**WORK ORDER**
In the records below, find every line with the word "span" and copy it.

(MATERIAL PROVIDED)

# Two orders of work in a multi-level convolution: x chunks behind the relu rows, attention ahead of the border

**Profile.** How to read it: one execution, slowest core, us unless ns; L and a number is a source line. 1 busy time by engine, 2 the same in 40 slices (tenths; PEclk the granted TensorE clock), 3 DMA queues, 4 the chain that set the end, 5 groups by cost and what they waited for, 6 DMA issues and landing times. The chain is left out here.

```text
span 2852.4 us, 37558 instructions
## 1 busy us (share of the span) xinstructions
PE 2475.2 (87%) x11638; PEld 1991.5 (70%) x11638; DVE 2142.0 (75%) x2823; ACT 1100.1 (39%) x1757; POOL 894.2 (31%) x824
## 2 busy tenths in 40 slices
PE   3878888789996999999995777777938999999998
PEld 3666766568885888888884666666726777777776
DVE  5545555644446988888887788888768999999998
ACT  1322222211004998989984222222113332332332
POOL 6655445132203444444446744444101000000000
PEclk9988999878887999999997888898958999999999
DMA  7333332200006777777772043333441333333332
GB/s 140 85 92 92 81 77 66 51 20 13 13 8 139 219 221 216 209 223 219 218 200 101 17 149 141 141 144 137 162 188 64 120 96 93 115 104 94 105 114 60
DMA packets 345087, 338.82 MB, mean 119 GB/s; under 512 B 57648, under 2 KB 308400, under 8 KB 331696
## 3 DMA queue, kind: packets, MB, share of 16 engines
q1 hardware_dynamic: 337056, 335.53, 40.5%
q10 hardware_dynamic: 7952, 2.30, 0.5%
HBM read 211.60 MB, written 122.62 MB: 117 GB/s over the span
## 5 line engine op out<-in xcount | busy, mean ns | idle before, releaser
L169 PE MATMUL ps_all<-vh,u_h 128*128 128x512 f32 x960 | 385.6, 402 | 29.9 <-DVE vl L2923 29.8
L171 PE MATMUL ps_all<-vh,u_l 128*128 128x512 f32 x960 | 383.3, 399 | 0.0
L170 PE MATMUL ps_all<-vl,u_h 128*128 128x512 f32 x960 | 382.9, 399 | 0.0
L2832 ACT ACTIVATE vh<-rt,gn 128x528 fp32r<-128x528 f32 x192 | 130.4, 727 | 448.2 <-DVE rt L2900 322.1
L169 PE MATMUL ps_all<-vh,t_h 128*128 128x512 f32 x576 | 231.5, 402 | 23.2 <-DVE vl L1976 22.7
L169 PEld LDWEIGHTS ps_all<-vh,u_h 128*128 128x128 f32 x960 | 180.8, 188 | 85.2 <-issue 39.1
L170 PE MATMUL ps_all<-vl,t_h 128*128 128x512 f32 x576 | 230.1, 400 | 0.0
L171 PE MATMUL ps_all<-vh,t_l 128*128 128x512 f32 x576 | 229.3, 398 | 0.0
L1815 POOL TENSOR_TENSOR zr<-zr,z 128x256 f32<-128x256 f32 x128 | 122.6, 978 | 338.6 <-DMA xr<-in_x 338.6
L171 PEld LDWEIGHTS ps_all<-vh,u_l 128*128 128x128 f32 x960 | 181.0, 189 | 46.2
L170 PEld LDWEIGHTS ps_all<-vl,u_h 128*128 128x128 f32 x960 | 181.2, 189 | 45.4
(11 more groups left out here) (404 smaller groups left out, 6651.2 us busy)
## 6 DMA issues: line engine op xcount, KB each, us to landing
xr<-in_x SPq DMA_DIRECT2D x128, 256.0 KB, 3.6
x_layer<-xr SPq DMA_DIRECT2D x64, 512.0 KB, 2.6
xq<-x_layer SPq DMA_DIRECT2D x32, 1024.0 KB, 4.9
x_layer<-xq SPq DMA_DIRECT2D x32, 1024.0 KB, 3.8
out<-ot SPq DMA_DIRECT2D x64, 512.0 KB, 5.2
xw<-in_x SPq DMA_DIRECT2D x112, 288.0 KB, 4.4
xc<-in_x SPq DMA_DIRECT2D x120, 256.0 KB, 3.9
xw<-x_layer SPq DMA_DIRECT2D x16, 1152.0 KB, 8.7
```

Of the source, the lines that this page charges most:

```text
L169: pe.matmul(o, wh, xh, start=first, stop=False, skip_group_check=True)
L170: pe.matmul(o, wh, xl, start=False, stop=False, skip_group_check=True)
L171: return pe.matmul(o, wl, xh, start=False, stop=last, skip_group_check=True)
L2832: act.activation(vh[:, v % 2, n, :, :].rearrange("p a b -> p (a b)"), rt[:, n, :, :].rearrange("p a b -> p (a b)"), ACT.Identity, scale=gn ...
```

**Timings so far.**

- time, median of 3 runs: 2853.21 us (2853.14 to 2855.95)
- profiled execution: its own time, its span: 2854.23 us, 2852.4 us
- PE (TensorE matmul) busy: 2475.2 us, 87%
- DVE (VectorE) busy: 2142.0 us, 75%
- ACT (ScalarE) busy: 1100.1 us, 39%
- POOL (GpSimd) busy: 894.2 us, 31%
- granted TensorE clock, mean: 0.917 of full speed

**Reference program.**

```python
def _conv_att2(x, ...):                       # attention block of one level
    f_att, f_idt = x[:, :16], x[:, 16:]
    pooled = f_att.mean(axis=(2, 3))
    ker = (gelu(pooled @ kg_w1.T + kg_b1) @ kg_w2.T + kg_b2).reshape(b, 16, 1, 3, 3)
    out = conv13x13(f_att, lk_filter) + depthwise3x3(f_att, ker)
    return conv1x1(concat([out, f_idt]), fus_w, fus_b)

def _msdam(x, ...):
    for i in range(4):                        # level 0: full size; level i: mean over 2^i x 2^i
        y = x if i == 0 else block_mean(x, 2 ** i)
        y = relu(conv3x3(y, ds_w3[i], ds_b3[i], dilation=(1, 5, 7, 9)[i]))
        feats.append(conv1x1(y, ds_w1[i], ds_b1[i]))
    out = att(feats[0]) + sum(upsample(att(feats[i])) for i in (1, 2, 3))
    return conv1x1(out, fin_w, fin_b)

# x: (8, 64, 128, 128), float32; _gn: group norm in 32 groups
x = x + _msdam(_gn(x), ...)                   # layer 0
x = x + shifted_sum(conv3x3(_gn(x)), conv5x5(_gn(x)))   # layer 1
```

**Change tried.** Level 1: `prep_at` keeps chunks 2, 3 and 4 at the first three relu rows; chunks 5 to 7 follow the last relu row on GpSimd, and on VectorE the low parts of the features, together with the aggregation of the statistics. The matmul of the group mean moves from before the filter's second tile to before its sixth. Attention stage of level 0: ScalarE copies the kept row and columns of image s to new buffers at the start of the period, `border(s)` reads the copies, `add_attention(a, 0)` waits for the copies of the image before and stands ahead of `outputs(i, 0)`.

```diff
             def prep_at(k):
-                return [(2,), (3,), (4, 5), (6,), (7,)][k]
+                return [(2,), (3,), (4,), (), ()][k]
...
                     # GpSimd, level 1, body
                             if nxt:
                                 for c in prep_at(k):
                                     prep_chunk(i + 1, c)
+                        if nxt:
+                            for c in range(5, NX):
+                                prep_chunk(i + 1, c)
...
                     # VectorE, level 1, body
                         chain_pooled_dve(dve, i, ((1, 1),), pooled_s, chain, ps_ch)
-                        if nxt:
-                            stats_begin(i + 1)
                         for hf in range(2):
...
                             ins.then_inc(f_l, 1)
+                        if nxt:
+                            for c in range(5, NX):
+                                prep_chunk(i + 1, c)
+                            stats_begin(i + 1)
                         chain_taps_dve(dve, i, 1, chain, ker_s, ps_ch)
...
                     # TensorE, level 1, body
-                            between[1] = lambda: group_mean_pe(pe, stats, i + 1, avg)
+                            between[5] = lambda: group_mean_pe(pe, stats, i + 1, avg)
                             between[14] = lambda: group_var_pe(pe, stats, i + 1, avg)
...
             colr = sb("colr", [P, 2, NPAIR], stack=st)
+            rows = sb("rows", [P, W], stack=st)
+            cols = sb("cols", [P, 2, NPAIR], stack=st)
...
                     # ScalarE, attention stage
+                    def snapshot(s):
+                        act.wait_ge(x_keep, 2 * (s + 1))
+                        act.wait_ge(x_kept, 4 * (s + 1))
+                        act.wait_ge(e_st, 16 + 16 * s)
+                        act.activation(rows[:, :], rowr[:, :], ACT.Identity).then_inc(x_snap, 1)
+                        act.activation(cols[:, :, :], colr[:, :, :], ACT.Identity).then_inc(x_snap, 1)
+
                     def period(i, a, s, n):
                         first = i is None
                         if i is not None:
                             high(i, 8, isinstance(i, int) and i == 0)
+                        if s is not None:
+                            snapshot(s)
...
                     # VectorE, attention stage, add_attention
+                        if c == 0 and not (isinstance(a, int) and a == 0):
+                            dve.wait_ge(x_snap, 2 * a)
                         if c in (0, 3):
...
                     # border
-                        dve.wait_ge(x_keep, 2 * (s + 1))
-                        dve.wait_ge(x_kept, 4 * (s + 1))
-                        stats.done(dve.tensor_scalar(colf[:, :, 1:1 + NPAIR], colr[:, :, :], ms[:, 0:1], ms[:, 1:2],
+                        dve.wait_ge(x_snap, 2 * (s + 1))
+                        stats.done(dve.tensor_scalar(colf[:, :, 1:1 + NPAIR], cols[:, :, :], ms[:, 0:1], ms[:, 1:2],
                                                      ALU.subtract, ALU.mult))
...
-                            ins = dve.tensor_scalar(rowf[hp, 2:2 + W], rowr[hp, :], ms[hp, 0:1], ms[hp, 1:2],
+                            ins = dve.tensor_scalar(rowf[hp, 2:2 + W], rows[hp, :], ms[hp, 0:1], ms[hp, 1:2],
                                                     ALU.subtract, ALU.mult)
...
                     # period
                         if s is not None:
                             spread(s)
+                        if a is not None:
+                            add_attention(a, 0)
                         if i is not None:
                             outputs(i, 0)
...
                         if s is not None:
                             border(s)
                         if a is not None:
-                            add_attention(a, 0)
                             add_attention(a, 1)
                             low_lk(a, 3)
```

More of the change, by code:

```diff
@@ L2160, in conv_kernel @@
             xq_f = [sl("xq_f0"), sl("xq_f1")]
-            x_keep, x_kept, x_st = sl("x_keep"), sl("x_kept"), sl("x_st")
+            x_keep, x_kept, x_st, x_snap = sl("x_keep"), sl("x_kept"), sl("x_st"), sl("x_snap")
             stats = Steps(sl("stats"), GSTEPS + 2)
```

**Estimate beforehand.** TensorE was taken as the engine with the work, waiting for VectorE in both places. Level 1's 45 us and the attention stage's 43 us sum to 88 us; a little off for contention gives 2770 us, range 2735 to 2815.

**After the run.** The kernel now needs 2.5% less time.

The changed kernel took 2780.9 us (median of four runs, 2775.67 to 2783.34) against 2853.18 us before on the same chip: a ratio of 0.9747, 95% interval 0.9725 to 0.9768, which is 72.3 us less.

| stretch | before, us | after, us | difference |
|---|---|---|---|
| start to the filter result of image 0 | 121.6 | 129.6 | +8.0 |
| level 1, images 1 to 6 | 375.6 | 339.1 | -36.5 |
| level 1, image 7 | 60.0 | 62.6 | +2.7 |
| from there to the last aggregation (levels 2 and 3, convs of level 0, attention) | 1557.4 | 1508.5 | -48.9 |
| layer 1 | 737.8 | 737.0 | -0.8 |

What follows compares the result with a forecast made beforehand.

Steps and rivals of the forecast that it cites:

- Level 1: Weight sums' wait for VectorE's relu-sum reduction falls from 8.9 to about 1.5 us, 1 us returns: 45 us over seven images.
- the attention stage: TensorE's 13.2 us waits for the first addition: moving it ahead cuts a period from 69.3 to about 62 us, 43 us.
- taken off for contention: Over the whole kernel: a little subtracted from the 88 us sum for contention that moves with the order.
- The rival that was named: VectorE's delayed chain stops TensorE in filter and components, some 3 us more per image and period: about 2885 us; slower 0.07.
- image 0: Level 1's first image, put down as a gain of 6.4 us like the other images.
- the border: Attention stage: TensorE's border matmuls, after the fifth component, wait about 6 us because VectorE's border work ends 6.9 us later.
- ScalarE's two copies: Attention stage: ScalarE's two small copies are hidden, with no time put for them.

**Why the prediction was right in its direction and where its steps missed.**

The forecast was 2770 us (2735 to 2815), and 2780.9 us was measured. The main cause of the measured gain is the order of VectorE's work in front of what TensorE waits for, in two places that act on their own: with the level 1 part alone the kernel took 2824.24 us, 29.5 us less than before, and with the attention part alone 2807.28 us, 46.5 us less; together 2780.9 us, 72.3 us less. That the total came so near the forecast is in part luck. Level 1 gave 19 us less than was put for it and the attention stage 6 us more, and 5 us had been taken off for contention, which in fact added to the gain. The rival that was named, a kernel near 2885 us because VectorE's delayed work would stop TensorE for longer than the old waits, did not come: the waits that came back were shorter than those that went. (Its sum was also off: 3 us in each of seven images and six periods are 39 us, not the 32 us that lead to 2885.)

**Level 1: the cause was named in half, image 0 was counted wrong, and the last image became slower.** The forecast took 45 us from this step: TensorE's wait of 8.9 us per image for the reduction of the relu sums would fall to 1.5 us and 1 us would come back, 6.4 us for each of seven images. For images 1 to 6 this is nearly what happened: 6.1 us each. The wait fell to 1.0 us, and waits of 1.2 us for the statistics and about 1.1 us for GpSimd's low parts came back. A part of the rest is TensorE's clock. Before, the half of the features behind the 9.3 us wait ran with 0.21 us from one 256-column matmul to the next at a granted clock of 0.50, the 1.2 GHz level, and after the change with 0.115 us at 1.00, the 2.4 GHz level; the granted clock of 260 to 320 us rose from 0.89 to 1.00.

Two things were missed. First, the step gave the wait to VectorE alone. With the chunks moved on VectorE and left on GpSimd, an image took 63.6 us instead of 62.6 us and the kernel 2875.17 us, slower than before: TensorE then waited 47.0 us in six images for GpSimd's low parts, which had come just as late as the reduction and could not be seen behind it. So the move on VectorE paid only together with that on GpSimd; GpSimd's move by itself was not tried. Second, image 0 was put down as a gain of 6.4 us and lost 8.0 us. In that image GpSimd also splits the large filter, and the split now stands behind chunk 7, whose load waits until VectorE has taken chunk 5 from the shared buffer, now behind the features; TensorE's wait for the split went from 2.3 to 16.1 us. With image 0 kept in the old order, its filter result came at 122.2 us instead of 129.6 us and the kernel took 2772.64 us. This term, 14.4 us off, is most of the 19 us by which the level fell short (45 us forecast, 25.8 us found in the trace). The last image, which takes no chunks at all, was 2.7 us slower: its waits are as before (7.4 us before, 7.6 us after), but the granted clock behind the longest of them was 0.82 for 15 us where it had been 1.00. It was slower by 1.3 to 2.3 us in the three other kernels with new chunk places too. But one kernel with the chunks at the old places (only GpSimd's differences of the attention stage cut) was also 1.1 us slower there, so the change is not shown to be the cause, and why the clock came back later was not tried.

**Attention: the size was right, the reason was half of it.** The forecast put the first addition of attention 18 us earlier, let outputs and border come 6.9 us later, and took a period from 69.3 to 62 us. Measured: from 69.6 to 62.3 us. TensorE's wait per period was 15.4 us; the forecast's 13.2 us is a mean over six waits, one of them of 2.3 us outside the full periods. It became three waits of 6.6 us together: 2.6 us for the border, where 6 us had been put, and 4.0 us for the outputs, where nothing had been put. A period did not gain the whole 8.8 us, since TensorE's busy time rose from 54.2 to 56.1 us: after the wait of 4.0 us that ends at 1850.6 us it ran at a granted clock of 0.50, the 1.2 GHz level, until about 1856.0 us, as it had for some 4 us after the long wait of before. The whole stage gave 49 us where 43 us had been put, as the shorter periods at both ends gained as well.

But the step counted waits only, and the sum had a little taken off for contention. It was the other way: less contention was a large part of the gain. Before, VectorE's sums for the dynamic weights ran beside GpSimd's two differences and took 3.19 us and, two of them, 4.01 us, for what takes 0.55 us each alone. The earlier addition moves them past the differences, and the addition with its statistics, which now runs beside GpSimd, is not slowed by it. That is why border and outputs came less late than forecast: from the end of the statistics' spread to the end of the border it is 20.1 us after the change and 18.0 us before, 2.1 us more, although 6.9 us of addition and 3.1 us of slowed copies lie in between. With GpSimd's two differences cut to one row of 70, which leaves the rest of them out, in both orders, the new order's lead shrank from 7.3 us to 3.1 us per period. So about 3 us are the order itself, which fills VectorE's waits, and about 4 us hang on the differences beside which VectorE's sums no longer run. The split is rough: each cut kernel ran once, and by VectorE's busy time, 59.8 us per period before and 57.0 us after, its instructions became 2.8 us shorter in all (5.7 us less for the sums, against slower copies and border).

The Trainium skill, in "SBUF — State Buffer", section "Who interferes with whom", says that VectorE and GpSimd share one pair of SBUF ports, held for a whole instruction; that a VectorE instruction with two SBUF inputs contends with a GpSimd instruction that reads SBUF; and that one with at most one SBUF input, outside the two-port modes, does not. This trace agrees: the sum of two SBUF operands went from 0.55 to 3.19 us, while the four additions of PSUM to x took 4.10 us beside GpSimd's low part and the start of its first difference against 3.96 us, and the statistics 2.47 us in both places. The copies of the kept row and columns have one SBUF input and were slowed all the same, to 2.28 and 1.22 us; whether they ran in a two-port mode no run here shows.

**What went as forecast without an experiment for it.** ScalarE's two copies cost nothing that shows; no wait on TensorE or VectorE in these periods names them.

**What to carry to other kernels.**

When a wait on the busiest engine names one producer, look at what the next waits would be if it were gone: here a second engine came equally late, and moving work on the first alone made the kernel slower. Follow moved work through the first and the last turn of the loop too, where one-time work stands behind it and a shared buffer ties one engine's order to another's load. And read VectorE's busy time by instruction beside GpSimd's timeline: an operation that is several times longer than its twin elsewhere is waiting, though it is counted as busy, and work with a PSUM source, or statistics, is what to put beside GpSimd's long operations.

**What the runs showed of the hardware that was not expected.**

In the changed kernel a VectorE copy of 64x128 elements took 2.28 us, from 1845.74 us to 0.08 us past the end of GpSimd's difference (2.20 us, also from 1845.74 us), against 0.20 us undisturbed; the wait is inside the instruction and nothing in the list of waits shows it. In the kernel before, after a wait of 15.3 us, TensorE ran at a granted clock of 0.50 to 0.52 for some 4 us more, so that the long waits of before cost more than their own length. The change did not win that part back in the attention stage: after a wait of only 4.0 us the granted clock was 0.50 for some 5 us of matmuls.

(End MATERIAL PROVIDED)

**RESPONSE FOR THIS EXERCISE**
span 2852.4 us, 37558 instructions
## 1 busy us (share of the span) xinstructions
HBM read 211.60 MB, written 122.62 MB: 117 GB/s over the span
- profiled execution: its own time, its span: 2854.23 us, 2852.4 us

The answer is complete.